Newspapers on Sunday published unattrributed reports that Mr. Yar’Adua had gone into a coma during ongoing medical treatment at King Fahd Hospital in Jeddah, Saudi Arabia. Government officials and spokesmen contacted say they are unsure of the president’s condition.
“I think it’s a bit difficult to say, because the information is coming from different sources, so it is not easy for us to navigate,” says Charles Dokubo, a government advisor and spokesman of the Nigerian Institute for Security Studies, a government think tank. “In this environment, you have to be careful what to say.”
Yar’Adua’s absence comes at a crucial time for Nigeria, a country that has become a major supplier of oil to the United States.
A government amnesty program with rebels in the oil-rich Niger Delta region has stalled, and rebel groups warn that their patience is running out. Nigeria has also come under fire for the growth of radical Islamist groups in the Muslim-dominated north, and the fact that the man who attempted to bomb the Northwest Airlines flight over Detroit was a Nigerian citizen.
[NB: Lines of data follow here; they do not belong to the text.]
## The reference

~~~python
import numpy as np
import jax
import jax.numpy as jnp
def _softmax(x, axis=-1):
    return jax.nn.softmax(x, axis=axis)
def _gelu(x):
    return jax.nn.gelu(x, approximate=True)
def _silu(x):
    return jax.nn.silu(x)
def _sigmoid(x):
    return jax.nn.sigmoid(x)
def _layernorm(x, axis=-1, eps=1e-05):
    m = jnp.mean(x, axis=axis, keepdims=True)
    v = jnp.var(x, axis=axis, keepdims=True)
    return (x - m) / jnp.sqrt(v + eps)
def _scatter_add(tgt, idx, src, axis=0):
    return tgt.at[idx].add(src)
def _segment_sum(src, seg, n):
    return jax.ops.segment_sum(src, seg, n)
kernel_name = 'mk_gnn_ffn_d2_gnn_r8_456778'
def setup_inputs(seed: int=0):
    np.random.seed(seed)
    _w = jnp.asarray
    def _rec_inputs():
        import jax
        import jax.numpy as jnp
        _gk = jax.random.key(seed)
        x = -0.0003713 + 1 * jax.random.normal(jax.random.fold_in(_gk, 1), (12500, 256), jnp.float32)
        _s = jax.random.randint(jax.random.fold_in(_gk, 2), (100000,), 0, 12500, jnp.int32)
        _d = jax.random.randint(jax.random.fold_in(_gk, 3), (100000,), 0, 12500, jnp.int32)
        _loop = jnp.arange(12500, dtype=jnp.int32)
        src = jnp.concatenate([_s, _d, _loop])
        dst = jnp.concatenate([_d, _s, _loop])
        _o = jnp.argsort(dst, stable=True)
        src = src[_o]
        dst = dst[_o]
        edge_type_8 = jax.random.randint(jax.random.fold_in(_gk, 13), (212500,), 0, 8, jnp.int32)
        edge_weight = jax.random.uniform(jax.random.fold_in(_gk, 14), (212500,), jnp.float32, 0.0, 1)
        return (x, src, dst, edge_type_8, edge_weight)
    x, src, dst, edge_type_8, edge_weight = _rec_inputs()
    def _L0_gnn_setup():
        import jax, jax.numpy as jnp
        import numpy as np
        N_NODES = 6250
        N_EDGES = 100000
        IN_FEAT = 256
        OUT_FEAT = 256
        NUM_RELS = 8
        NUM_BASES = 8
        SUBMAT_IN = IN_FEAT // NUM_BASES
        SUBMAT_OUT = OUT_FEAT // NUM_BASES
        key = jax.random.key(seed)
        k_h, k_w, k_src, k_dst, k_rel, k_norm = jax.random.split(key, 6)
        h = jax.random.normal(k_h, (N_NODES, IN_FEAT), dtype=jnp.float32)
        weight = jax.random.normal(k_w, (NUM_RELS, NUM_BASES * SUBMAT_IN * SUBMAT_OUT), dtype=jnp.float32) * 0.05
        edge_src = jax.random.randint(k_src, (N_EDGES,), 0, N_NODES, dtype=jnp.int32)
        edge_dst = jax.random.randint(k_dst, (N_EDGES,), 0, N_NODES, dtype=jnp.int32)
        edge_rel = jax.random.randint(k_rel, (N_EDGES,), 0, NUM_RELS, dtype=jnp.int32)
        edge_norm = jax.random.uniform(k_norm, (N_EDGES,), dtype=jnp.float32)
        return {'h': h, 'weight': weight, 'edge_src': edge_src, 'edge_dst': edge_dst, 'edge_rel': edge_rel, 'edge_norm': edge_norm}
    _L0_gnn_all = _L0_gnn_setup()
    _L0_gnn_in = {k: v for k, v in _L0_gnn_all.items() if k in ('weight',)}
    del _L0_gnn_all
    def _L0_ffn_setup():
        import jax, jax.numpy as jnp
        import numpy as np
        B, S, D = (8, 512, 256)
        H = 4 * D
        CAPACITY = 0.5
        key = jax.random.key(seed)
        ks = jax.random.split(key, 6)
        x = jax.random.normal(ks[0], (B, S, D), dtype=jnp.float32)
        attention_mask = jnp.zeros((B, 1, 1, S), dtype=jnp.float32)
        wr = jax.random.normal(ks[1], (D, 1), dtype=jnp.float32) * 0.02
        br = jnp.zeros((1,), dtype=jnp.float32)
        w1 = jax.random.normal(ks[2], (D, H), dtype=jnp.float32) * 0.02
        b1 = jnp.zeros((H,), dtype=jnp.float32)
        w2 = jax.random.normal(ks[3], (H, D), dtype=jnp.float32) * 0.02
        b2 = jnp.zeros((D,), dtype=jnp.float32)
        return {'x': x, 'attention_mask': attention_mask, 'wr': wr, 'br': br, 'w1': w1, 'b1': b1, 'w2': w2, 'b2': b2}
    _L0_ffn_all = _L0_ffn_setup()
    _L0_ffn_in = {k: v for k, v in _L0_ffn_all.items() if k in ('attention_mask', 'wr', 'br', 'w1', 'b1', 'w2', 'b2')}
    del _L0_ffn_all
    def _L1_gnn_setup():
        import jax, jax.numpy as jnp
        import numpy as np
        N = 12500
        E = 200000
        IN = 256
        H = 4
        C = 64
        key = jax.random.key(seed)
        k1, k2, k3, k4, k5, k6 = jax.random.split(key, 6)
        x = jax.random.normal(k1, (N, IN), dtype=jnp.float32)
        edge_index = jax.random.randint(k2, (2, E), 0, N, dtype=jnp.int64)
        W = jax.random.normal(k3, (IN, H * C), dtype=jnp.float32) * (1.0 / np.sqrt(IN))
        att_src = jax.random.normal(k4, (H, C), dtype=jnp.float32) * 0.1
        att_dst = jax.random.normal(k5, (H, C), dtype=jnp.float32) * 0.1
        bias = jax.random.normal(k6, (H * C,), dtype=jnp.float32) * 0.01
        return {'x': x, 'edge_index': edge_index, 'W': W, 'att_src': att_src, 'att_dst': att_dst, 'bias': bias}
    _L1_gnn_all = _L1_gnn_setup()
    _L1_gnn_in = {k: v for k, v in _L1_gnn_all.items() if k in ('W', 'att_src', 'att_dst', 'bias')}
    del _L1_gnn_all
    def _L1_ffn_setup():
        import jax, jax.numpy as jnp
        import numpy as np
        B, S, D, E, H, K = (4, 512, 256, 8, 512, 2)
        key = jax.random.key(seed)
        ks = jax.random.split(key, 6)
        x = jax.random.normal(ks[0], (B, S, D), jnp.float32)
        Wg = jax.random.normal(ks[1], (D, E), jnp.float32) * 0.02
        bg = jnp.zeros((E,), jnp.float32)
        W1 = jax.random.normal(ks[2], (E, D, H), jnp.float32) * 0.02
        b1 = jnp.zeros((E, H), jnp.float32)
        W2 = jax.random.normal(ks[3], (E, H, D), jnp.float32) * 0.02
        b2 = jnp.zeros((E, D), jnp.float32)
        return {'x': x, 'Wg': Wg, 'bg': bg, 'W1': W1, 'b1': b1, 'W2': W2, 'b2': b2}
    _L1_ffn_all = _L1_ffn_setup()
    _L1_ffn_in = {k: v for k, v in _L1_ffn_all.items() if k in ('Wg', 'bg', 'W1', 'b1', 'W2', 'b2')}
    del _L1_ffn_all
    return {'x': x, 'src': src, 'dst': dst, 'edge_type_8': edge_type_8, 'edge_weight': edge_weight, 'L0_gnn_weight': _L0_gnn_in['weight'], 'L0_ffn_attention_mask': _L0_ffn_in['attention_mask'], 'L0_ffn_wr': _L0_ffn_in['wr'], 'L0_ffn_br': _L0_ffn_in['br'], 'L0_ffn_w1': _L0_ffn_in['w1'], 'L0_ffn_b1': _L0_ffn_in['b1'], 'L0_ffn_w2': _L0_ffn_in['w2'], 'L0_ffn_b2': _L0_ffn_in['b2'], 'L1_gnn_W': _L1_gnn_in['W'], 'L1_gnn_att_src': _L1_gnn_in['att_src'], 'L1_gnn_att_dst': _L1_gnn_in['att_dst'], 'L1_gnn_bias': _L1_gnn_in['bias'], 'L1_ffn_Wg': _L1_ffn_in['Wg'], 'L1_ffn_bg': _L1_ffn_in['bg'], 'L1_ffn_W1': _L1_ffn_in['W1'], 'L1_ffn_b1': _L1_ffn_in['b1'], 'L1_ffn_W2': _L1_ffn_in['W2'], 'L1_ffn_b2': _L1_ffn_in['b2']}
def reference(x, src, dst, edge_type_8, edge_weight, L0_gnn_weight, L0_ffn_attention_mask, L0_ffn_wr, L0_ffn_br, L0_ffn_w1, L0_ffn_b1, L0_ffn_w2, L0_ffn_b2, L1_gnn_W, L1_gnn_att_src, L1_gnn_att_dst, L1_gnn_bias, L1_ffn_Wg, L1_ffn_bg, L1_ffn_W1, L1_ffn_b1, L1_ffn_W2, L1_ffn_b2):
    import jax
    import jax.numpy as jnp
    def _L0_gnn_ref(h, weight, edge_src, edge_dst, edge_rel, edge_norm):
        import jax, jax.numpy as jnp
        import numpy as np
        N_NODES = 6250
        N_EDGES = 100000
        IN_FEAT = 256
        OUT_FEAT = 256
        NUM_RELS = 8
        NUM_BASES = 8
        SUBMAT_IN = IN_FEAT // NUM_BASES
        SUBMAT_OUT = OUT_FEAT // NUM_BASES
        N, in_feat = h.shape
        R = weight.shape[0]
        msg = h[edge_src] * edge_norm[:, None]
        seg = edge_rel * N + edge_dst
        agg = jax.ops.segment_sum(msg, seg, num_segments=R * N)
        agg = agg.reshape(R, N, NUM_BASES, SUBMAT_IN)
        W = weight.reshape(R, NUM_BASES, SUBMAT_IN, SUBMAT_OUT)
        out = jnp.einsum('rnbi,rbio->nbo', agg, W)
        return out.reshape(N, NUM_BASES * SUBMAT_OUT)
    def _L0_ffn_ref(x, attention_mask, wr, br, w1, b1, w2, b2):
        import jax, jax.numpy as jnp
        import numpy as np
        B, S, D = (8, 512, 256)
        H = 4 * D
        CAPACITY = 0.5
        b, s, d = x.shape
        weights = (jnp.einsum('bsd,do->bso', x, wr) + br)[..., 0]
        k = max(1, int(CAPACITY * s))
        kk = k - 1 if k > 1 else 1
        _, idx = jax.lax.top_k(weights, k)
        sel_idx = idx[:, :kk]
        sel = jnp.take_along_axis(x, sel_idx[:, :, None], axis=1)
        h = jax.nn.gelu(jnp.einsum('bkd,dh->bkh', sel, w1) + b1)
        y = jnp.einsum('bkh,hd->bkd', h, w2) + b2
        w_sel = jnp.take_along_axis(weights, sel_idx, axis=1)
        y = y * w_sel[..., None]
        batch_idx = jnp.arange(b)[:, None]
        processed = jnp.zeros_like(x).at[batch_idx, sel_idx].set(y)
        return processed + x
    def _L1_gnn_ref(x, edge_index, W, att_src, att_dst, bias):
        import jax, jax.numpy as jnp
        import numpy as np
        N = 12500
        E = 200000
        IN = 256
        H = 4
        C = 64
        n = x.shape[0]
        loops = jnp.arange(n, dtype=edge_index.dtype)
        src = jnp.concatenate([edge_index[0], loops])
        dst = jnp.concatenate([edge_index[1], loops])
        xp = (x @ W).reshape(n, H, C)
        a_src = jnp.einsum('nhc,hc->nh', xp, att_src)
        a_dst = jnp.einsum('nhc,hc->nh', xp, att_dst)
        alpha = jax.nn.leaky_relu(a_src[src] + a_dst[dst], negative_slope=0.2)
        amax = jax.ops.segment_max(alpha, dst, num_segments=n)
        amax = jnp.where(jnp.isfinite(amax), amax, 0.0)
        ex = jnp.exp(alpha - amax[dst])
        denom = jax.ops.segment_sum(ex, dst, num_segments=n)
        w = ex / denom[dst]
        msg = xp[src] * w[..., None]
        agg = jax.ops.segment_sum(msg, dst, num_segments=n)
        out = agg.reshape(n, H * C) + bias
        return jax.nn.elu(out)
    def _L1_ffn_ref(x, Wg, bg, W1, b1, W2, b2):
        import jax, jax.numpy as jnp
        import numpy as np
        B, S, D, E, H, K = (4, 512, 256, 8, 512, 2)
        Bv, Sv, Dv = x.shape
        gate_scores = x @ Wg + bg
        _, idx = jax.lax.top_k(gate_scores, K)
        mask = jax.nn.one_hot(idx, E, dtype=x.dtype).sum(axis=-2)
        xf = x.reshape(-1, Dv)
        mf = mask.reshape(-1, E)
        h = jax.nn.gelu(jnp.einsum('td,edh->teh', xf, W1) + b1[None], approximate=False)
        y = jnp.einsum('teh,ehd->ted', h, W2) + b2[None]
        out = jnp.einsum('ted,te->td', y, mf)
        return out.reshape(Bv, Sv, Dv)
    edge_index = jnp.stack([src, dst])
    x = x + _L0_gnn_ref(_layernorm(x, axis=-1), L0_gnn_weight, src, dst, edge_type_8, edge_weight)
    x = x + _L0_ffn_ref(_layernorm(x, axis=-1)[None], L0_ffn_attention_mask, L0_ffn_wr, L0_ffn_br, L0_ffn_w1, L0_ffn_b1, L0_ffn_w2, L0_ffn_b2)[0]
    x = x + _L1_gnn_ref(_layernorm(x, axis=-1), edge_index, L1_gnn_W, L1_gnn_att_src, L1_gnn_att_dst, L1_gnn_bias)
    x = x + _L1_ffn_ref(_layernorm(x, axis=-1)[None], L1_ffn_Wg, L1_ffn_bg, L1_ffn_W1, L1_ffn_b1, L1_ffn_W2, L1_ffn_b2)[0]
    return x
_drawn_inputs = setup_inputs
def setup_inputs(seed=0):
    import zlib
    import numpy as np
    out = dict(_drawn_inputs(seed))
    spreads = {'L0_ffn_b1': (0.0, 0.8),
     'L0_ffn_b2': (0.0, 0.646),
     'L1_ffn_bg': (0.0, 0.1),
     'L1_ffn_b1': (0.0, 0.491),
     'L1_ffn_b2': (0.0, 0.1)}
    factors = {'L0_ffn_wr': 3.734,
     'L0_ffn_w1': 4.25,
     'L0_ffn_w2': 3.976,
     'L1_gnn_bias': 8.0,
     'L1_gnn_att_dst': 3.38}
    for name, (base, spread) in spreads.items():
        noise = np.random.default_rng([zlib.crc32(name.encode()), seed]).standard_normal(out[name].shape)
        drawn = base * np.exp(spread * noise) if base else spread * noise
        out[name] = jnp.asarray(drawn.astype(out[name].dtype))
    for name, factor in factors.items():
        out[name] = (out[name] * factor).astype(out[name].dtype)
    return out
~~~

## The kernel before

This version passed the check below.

While the country’s vice president, Goodluck Jonathan, has begun chairing security council meetings recently, there are still questions about whether Yar’Adua has completed the legal transfer of power to his vice president. In short, these are times that require strong leadership, not a lack thereof.
“The general political temperature is gearing up, and the general willingness of people to settle down is getting worse,” says Richard Moncrieff, head of the Dakar office of the International Crisis Group, a Brussels-based think tank. “Partly this is because of the ongoing problem in the Niger Delta, which constantly reminds people how the federal government is funded [through oil revenues]. Then you have the North, where there are plenty of people who reject the state entirely. So it is a very dangerous context.”
With its oil wealth, Nigeria should rank among the richest oil-producing nations on earth. But rampant corruption has concentrated that wealth into the hands of a very few Nigerians, leaving out impoverished northerners, who increasingly turn to extremist Islamist movements, and also leaving out southerners in the Niger Delta, who have launched a six-year-long war against the state and against oil companies to forcibly take back oil resources for themselves. Transparency International, an anti-corruption group, recently rated Nigeria as one of the most corrupt countries in the world.
While Nigeria has a vigorous free press, the emergence of stories reporting on the president’s health over the weekend marked a major turning point, since many Nigerians refuse to speak about a person’s failing health. Even Femi Falana, who has launched a lawsuit to clarify just who is in charge refuses to speculate publicly about the president’s health. This forces government spokesmen to walk carefully when issuing statements to the media.
“In as much as we do not have a clear idea of what is happening, there are important government decisions which we do not know how they will be worked out,” says Mr. Dokubo. “But Nigeria is a country where the best is yet to come. We will have problems, but we will wobble through.”